►

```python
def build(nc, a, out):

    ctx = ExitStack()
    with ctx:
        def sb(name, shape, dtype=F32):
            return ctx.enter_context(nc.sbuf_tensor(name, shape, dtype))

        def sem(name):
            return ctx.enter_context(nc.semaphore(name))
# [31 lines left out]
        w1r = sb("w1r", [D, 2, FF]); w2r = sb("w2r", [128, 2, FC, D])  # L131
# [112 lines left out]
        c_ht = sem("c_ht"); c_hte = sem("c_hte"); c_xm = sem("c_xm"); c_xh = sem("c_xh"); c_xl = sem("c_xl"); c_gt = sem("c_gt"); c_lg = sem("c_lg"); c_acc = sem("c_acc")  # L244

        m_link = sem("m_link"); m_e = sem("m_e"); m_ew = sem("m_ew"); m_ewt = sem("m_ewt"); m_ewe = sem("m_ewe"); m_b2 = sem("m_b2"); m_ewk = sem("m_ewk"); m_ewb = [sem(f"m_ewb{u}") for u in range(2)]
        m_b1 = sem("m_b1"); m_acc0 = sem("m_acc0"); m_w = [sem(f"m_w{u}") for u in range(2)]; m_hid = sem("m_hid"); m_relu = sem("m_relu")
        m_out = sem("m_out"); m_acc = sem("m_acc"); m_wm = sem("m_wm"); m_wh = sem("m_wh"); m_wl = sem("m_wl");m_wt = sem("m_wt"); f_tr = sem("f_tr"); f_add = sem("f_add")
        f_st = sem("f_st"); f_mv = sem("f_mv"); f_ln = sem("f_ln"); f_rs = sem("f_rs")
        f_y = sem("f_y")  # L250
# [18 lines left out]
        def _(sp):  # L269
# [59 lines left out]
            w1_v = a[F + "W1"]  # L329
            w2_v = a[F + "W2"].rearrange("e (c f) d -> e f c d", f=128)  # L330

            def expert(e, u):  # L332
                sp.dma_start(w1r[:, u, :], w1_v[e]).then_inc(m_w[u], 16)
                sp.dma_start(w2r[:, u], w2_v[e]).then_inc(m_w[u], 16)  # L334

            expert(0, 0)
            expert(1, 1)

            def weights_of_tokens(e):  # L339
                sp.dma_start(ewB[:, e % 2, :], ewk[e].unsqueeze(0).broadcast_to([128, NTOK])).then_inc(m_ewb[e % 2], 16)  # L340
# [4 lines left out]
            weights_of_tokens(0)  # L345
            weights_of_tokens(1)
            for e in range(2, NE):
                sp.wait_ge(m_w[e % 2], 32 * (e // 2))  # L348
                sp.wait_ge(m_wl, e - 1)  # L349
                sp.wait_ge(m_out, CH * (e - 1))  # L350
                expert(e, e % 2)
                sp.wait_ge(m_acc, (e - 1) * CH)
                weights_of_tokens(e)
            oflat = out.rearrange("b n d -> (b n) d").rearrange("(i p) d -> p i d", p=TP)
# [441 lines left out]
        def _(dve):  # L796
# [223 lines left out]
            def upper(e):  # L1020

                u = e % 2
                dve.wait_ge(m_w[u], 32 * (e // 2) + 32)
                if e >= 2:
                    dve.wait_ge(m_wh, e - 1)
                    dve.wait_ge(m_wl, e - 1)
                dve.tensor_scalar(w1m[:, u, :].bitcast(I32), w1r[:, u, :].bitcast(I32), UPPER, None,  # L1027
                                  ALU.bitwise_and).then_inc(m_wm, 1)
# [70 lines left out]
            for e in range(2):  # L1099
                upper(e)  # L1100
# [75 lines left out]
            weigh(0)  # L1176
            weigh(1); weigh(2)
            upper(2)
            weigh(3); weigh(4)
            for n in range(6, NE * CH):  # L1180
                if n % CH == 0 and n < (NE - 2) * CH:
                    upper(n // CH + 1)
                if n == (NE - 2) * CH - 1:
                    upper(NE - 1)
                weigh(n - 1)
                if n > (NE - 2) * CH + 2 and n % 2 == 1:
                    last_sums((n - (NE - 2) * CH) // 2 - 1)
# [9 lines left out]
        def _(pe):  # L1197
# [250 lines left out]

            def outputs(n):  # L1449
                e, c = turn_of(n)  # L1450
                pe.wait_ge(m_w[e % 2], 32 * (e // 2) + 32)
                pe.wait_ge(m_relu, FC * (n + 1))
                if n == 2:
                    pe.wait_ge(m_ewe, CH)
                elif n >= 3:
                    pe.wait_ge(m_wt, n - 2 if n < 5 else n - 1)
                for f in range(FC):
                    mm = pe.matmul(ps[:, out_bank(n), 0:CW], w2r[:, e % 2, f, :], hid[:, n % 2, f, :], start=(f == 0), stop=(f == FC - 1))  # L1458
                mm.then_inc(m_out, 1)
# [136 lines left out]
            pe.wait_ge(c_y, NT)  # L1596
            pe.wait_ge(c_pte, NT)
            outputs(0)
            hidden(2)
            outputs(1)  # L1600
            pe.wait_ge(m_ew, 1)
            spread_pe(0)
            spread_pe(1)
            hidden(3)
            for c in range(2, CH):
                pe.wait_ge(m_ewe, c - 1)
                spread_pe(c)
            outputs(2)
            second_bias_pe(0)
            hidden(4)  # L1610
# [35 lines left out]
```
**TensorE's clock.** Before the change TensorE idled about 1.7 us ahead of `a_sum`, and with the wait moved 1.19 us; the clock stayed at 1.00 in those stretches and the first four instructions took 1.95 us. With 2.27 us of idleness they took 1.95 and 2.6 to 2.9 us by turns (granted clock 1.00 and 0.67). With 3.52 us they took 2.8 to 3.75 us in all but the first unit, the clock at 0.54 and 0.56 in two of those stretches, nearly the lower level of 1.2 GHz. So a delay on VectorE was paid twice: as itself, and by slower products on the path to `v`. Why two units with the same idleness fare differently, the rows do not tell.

◄

Start to finish, restate the records above word for word.

```python
def build(nc, a, out):

    ctx = ExitStack()
    with ctx:
        def sb(name, shape, dtype=F32):
            return ctx.enter_context(nc.sbuf_tensor(name, shape, dtype))

        def sem(name):
            return ctx.enter_context(nc.semaphore(name))
# [31 lines left out]
        w1r = sb("w1r", [D, 2, FF]); w2r = sb("w2r", [128, 2, FC, D])  # L131
# [112 lines left out]
        c_ht = sem("c_ht"); c_hte = sem("c_hte"); c_xm = sem("c_xm"); c_xh = sem("c_xh"); c_xl = sem("c_xl"); c_gt = sem("c_gt"); c_lg = sem("c_lg"); c_acc = sem("c_acc")  # L244

        m_link = sem("m_link"); m_e = sem("m_e"); m_ew = sem("m_ew"); m_ewt = sem("m_ewt"); m_ewe = sem("m_ewe"); m_b2 = sem("m_b2"); m_ewk = sem("m_ewk"); m_ewb = [sem(f"m_ewb{u}") for u in range(2)]
        m_b1 = sem("m_b1"); m_acc0 = sem("m_acc0"); m_w = [sem(f"m_w{u}") for u in range(2)]; m_hid = sem("m_hid"); m_relu = sem("m_relu")
        m_out = sem("m_out"); m_acc = sem("m_acc"); m_wm = sem("m_wm"); m_wh = sem("m_wh"); m_wl = sem("m_wl");m_wt = sem("m_wt"); f_tr = sem("f_tr"); f_add = sem("f_add")
        f_st = sem("f_st"); f_mv = sem("f_mv"); f_ln = sem("f_ln"); f_rs = sem("f_rs")
        f_y = sem("f_y")  # L250
# [18 lines left out]
        def _(sp):  # L269
# [59 lines left out]
            w1_v = a[F + "W1"]  # L329
            w2_v = a[F + "W2"].rearrange("e (c f) d -> e f c d", f=128)  # L330

            def expert(e, u):  # L332
                sp.dma_start(w1r[:, u, :], w1_v[e]).then_inc(m_w[u], 16)
                sp.dma_start(w2r[:, u], w2_v[e]).then_inc(m_w[u], 16)  # L334

            expert(0, 0)
            expert(1, 1)

            def weights_of_tokens(e):  # L339
                sp.dma_start(ewB[:, e % 2, :], ewk[e].unsqueeze(0).broadcast_to([128, NTOK])).then_inc(m_ewb[e % 2], 16)  # L340
# [4 lines left out]
            weights_of_tokens(0)  # L345
            weights_of_tokens(1)
            for e in range(2, NE):
                sp.wait_ge(m_w[e % 2], 32 * (e // 2))  # L348
                sp.wait_ge(m_wl, e - 1)  # L349
                sp.wait_ge(m_out, CH * (e - 1))  # L350
                expert(e, e % 2)
                sp.wait_ge(m_acc, (e - 1) * CH)
                weights_of_tokens(e)
            oflat = out.rearrange("b n d -> (b n) d").rearrange("(i p) d -> p i d", p=TP)
# [441 lines left out]
        def _(dve):  # L796
# [223 lines left out]
            def upper(e):  # L1020

                u = e % 2
                dve.wait_ge(m_w[u], 32 * (e // 2) + 32)
                if e >= 2:
                    dve.wait_ge(m_wh, e - 1)
                    dve.wait_ge(m_wl, e - 1)
                dve.tensor_scalar(w1m[:, u, :].bitcast(I32), w1r[:, u, :].bitcast(I32), UPPER, None,  # L1027
                                  ALU.bitwise_and).then_inc(m_wm, 1)
# [70 lines left out]
            for e in range(2):  # L1099
                upper(e)  # L1100
# [75 lines left out]
            weigh(0)  # L1176
            weigh(1); weigh(2)
            upper(2)
            weigh(3); weigh(4)
            for n in range(6, NE * CH):  # L1180
                if n % CH == 0 and n < (NE - 2) * CH:
                    upper(n // CH + 1)
                if n == (NE - 2) * CH - 1:
                    upper(NE - 1)
                weigh(n - 1)
                if n > (NE - 2) * CH + 2 and n % 2 == 1:
                    last_sums((n - (NE - 2) * CH) // 2 - 1)
# [9 lines left out]
        def _(pe):  # L1197
# [250 lines left out]

            def outputs(n):  # L1449
                e, c = turn_of(n)  # L1450
                pe.wait_ge(m_w[e % 2], 32 * (e // 2) + 32)
                pe.wait_ge(m_relu, FC * (n + 1))
                if n == 2:
                    pe.wait_ge(m_ewe, CH)
                elif n >= 3:
                    pe.wait_ge(m_wt, n - 2 if n < 5 else n - 1)
                for f in range(FC):
                    mm = pe.matmul(ps[:, out_bank(n), 0:CW], w2r[:, e % 2, f, :], hid[:, n % 2, f, :], start=(f == 0), stop=(f == FC - 1))  # L1458
                mm.then_inc(m_out, 1)
# [136 lines left out]
            pe.wait_ge(c_y, NT)  # L1596
            pe.wait_ge(c_pte, NT)
            outputs(0)
            hidden(2)
            outputs(1)  # L1600
            pe.wait_ge(m_ew, 1)
            spread_pe(0)
            spread_pe(1)
            hidden(3)
            for c in range(2, CH):
                pe.wait_ge(m_ewe, c - 1)
                spread_pe(c)
            outputs(2)
            second_bias_pe(0)
            hidden(4)  # L1610
# [35 lines left out]
```
**TensorE's clock.** Before the change TensorE idled about 1.7 us ahead of `a_sum`, and with the wait moved 1.19 us; the clock stayed at 1.00 in those stretches and the first four instructions took 1.95 us. With 2.27 us of idleness they took 1.95 and 2.6 to 2.9 us by turns (granted clock 1.00 and 0.67). With 3.52 us they took 2.8 to 3.75 us in all but the first unit, the clock at 0.54 and 0.56 in two of those stretches, nearly the lower level of 1.2 GHz. So a delay on VectorE was paid twice: as itself, and by slower products on the path to `v`. Why two units with the same idleness fare differently, the rows do not tell.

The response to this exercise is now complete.